16. According to counsel, in the event the court disregards the Plaintiff’s report annexed on the application dated October 1, 2021 and proceeds to assess the sum using the Defendant’s Valuation report dated November 16, 2016, the court should note that the Defendant’s valuation report of 2016 valued the disputed property at a current open market value of Kshs 350,000,000 and therefore, if the Defendant demands payment of rent/mesne profits using the current value, the court should justly consider Kshs 1,500,000/= and assess the amount demanded using the open market value which is 75% of Kshs 350,000,000 (262,500,000/=) as per the Defendant’s report.

17. The Defendant’s counsel submitted that the question before the Court was the assessment of mesne profits due to the Defendant in line with his counter-claim; that mesne profits as defined in Section 2 of the Civil Procedure Act relates to the damages and compensation recoverable from a person who has been in wrongful possession of immovable property and that in the present case, the fact that the Plaintiff is in possession of the suit property is not disputed.

18. It was submitted by the Defendant’s counsel that the fact of unlawful occupation of the land by the Plaintiff was affirmed by the Court of Appeal and the Defendant has through its evidence clearly established his entitlement to the mesne profits.

19. Reliance was placed on the cases of Rajan Shah T/A Rajan Shah and Partners v Bipin B Shah[2016]eKLR and Attorney General v Halal Meat Products Limited[2016]eKLR which affirmed that mesne profits are an entitlement to a party wrongfully deprived of its property. It was submitted that as expressed by the court in Mistry Valji v Janendra Raichand & 2 Others, the proper measure of mesne profits is to assess up to the date when possession is given.

20. It was submitted that the valuation report adduced provided a comparative market study of rents charged for similar properties within the same area and that the methodology used was a comparative method to arrive at market value for the subject matter and the income approach to obtain annual equivalents of the property over the years by using market values adopted by the comparative method.

Analysis & Determination 21. Having considered the pleadings and submissions by counsel, the sole issue that arises for determination is;What is the amount of damages/mesne profits due to the Defendant

22. In its Judgment of November 8, 2019, the Court of Appeal remitted this matter to this court with the following directives:“In exercise of our powers under rule 13 of the Rules of this court, we remit this natter to the Environment and Land Court for an assessment of the rent/mesne profits/damages the appellant (Defendant) is entitled to only, while taking into account the sum of Kshs 1,500,000 paid towards the abortive purchase of the suit premises.”

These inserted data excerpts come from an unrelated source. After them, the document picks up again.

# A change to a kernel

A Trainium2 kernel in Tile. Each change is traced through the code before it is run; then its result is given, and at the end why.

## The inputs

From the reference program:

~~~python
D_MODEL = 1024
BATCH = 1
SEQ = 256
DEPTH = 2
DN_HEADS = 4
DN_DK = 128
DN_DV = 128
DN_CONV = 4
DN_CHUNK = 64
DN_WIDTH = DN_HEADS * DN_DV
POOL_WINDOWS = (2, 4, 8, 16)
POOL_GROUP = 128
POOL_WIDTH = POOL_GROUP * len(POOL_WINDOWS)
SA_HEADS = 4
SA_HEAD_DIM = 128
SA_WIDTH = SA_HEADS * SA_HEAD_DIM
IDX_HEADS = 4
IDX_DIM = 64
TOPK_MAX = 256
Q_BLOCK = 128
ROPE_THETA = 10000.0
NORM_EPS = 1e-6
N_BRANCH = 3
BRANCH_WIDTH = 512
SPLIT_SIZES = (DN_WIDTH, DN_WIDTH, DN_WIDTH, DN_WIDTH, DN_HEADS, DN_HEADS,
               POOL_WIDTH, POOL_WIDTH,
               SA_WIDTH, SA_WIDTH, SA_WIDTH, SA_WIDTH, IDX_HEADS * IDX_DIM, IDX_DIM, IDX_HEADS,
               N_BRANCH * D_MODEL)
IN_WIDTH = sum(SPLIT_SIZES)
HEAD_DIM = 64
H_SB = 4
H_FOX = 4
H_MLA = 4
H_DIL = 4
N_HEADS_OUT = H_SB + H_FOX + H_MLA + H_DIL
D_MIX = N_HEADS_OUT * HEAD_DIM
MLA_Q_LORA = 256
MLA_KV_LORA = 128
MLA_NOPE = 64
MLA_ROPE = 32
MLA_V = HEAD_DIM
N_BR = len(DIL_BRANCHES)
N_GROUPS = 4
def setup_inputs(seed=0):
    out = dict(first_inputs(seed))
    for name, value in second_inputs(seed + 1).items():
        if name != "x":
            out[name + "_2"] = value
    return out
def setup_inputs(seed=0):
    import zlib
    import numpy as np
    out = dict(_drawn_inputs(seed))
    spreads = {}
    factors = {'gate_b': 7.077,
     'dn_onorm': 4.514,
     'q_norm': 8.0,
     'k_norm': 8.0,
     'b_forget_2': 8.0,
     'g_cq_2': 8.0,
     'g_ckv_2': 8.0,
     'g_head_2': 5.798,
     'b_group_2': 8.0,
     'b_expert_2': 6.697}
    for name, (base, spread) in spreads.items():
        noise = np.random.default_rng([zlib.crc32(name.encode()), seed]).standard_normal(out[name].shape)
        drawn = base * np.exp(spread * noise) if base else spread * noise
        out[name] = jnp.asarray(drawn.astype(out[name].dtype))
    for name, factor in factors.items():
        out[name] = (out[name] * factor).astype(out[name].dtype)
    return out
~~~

23. The only task of this court is to assess the damages/mesne profits that the Defendant is entitled to, less the Kshs 1,500,000 that he received and nothing more. Section 2 of the Civil Procedure Act, Cap 21 defines mesne profits as follows:“mesne profits”, in relation to property, means those profits which the person in wrongful possession of such property actually received or might with ordinary diligence have received therefrom, together with interest on such profits, but does not include profits due to improvements made by the person in wrongful possession;”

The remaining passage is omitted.